## WHAT IS BEING ASKED
Look through the records, and wherever the string "kernels" turns up, copy out that line.
Top of DATA FOR PROCESSING
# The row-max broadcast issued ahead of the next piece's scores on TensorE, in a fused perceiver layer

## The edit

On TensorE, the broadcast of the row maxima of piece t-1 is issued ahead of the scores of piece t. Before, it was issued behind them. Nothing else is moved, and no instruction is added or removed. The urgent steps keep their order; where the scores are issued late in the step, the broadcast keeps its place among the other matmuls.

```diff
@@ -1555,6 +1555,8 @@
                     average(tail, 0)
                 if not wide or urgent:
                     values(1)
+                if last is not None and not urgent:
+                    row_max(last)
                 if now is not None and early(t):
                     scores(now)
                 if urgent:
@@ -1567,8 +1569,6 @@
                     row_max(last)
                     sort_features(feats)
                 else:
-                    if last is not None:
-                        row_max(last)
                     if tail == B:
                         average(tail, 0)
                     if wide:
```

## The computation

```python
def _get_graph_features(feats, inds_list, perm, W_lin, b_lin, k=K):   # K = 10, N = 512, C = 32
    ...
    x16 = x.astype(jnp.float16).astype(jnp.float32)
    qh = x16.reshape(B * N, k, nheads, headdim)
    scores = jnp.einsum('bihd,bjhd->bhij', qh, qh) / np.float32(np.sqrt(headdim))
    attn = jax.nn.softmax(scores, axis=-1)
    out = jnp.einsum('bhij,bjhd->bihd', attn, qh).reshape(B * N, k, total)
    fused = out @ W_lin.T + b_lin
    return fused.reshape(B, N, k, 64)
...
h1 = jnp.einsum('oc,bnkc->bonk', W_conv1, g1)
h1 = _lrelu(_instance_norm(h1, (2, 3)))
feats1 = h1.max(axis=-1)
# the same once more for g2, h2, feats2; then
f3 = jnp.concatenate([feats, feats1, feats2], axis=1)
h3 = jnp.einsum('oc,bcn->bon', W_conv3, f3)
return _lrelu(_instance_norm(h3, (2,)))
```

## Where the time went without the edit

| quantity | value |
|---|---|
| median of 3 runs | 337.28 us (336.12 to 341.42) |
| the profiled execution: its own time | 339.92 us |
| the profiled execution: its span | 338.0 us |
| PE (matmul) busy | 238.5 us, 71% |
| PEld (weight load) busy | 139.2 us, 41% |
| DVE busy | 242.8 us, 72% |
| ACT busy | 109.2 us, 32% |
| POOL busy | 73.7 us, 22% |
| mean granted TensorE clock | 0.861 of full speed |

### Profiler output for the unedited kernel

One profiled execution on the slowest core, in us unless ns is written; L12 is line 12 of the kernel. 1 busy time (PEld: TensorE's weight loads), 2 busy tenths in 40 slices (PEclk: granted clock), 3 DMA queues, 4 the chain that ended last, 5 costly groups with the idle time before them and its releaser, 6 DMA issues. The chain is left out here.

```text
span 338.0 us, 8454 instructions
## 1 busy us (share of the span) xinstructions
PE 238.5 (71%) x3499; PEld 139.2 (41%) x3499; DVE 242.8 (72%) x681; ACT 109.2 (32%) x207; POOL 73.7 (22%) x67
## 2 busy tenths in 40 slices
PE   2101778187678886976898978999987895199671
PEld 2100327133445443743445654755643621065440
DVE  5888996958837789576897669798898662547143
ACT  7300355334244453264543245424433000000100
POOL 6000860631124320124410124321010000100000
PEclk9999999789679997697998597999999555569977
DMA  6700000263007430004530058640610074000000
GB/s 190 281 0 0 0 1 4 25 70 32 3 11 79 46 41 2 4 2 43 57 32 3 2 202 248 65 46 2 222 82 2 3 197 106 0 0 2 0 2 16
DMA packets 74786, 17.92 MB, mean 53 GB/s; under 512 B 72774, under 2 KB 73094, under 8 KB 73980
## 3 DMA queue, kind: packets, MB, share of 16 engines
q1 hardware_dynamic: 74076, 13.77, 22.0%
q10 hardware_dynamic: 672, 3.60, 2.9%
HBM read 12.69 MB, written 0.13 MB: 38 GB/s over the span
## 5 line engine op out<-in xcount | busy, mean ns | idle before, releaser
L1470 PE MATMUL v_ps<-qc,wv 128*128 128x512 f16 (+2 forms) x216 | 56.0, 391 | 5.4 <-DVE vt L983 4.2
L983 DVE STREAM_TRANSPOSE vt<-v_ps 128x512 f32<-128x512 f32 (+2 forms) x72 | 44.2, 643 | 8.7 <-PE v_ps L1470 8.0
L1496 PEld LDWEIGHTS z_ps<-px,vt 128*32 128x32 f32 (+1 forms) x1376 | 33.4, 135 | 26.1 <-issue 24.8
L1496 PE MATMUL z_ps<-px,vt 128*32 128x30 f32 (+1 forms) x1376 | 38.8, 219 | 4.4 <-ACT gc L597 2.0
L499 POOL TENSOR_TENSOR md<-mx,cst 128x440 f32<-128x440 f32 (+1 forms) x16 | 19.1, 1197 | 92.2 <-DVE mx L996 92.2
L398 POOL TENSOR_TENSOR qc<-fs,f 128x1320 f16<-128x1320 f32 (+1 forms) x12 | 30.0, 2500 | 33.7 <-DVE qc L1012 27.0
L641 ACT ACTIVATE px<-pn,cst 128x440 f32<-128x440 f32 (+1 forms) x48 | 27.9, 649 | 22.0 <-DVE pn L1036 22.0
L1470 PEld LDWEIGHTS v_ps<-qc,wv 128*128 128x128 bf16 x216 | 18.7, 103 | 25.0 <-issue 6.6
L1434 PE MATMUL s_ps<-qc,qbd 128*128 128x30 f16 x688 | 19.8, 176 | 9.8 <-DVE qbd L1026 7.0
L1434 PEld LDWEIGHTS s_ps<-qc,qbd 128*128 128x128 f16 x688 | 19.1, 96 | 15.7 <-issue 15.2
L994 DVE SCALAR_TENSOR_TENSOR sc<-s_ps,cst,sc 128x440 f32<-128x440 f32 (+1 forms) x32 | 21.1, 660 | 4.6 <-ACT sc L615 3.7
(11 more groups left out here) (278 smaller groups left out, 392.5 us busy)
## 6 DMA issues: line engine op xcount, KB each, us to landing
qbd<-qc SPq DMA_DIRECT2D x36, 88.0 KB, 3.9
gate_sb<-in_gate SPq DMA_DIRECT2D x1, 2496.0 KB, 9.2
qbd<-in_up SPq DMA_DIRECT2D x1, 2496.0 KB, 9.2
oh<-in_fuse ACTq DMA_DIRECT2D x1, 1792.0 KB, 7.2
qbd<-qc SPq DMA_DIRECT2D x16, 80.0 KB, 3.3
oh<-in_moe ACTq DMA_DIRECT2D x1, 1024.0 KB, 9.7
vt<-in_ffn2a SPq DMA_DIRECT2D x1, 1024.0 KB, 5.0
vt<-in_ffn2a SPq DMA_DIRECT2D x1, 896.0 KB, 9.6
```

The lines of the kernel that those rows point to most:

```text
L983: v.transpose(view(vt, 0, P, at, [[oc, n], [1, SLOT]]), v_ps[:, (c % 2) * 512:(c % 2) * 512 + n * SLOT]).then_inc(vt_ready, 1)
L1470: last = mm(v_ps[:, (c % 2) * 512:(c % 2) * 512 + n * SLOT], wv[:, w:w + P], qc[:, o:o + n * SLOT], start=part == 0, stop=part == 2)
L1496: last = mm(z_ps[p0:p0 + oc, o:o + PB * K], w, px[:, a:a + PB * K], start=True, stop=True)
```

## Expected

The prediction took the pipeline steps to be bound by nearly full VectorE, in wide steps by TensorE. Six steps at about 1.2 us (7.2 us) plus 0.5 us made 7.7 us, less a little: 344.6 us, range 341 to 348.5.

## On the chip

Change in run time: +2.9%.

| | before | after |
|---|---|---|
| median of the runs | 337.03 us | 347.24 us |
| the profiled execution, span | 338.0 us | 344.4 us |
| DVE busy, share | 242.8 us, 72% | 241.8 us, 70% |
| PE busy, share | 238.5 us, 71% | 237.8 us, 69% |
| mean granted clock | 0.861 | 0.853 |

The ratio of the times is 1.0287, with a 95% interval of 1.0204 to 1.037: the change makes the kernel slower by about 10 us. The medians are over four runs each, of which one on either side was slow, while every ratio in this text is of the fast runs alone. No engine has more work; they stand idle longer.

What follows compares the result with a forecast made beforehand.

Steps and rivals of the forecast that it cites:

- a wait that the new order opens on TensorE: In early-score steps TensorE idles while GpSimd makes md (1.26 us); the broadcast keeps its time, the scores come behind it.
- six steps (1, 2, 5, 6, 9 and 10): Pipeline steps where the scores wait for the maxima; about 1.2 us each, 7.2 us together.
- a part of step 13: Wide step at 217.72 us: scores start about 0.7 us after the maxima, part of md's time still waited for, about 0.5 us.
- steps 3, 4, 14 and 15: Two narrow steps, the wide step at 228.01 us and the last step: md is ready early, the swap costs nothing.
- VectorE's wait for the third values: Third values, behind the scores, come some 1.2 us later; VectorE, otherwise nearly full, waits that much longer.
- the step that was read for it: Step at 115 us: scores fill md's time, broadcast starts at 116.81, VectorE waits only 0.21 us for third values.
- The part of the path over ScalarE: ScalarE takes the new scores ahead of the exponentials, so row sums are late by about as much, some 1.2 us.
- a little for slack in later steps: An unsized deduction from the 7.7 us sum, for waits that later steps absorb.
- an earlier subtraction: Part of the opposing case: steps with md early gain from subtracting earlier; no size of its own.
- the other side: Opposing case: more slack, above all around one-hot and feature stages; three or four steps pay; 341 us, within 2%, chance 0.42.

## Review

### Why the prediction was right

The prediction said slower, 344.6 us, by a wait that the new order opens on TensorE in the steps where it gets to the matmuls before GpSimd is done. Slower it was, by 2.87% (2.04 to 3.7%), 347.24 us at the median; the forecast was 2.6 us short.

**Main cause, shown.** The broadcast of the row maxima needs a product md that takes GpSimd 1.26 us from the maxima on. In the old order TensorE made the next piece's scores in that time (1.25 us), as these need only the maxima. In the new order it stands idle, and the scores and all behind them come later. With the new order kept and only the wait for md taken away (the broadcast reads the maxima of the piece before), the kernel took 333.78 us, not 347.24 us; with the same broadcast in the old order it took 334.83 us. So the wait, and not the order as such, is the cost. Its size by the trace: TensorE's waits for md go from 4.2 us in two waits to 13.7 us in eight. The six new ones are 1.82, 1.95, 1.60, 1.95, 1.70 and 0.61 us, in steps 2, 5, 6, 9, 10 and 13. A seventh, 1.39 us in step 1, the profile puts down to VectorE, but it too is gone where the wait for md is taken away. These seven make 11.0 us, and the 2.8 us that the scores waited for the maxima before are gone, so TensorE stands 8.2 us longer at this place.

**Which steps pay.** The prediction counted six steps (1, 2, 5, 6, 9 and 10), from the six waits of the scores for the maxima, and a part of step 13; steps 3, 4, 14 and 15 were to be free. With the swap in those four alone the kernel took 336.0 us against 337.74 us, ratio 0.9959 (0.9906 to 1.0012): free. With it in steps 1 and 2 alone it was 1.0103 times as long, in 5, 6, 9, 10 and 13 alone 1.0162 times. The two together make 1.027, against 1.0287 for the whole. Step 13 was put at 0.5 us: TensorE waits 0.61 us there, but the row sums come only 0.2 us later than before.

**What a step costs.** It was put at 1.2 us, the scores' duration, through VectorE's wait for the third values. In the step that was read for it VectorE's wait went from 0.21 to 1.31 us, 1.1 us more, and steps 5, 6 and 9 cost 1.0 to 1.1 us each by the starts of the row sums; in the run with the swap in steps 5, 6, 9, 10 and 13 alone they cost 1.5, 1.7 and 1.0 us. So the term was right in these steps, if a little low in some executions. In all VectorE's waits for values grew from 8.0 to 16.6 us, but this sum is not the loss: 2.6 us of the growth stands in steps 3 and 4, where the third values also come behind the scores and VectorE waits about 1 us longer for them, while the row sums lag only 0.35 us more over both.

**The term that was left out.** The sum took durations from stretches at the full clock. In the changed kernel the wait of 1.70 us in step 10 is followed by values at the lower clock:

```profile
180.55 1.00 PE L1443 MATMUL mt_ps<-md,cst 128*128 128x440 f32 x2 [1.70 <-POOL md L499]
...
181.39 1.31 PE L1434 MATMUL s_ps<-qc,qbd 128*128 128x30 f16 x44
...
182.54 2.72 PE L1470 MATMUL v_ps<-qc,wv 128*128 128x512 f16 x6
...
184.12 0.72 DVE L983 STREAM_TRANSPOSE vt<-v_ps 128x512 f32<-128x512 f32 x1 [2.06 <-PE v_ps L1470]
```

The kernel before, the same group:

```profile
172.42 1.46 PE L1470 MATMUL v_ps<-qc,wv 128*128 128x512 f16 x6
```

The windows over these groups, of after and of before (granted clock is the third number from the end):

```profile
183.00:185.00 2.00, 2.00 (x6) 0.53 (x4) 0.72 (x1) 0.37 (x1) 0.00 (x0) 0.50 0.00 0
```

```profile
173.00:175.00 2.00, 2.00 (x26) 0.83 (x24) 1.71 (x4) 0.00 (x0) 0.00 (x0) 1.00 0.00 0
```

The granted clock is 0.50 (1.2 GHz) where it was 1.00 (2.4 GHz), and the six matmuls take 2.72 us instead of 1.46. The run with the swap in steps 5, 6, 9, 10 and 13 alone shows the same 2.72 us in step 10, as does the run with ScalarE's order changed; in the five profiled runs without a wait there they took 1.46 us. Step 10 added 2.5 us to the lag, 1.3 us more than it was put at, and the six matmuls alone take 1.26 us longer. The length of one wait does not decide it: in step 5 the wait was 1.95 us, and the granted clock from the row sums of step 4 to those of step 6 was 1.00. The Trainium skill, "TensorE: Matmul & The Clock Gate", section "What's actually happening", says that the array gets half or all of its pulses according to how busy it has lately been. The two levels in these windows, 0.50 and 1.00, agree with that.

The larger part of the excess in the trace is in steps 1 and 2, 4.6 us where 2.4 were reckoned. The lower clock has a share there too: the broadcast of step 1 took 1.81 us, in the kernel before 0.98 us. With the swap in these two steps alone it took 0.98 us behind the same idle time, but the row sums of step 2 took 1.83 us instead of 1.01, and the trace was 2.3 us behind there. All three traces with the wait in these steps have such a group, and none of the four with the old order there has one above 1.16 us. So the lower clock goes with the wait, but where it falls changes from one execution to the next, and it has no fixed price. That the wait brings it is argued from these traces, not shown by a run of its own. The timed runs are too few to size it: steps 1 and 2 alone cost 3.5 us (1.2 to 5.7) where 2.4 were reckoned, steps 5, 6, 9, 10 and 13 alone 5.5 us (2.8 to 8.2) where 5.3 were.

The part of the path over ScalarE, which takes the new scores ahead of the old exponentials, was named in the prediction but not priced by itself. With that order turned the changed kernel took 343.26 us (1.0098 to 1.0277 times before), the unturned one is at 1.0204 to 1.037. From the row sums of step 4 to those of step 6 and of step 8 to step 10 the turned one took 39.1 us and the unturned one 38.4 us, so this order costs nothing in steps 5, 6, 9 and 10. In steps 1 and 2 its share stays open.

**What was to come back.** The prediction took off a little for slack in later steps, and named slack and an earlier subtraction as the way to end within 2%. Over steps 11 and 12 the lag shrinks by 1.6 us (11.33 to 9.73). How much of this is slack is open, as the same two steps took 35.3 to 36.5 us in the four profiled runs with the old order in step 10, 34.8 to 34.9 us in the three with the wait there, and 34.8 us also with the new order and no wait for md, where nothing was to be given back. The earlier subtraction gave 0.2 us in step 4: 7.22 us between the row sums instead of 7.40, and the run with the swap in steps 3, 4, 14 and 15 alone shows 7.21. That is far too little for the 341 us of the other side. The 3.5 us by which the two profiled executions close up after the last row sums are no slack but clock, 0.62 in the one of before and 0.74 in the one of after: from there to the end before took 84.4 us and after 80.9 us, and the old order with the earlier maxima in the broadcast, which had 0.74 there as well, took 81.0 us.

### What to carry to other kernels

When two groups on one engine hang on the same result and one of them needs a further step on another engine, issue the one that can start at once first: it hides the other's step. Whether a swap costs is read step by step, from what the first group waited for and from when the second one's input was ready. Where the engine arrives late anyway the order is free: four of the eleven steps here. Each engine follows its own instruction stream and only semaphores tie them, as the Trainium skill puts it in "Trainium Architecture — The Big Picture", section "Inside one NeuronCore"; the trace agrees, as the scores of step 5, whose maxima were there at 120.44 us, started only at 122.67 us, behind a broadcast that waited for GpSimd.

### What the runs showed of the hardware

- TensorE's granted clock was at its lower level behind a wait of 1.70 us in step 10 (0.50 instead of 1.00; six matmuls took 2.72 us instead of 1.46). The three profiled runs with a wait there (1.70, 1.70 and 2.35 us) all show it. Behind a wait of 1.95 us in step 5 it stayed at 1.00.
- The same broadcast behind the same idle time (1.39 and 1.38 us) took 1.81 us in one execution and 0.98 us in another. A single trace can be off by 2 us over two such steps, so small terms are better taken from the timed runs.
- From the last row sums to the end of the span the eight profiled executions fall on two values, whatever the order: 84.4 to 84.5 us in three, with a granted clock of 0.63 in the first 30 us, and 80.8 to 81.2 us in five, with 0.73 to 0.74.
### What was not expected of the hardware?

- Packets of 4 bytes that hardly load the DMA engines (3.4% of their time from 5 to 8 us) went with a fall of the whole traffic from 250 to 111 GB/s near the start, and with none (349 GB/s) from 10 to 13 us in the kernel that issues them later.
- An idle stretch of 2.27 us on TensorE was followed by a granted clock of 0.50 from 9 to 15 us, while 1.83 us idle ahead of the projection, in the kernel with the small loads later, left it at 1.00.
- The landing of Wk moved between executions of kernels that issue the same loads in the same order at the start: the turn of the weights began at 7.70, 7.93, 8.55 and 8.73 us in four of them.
Bottom of DATA FOR PROCESSING
## ANSWER TO THIS EXERCISE
### What to carry to other kernels
- The landing of Wk moved between executions of kernels that issue the same loads in the same order at the start: the turn of the weights began at 7.70, 7.93, 8.55 and 8.73 us in four of them.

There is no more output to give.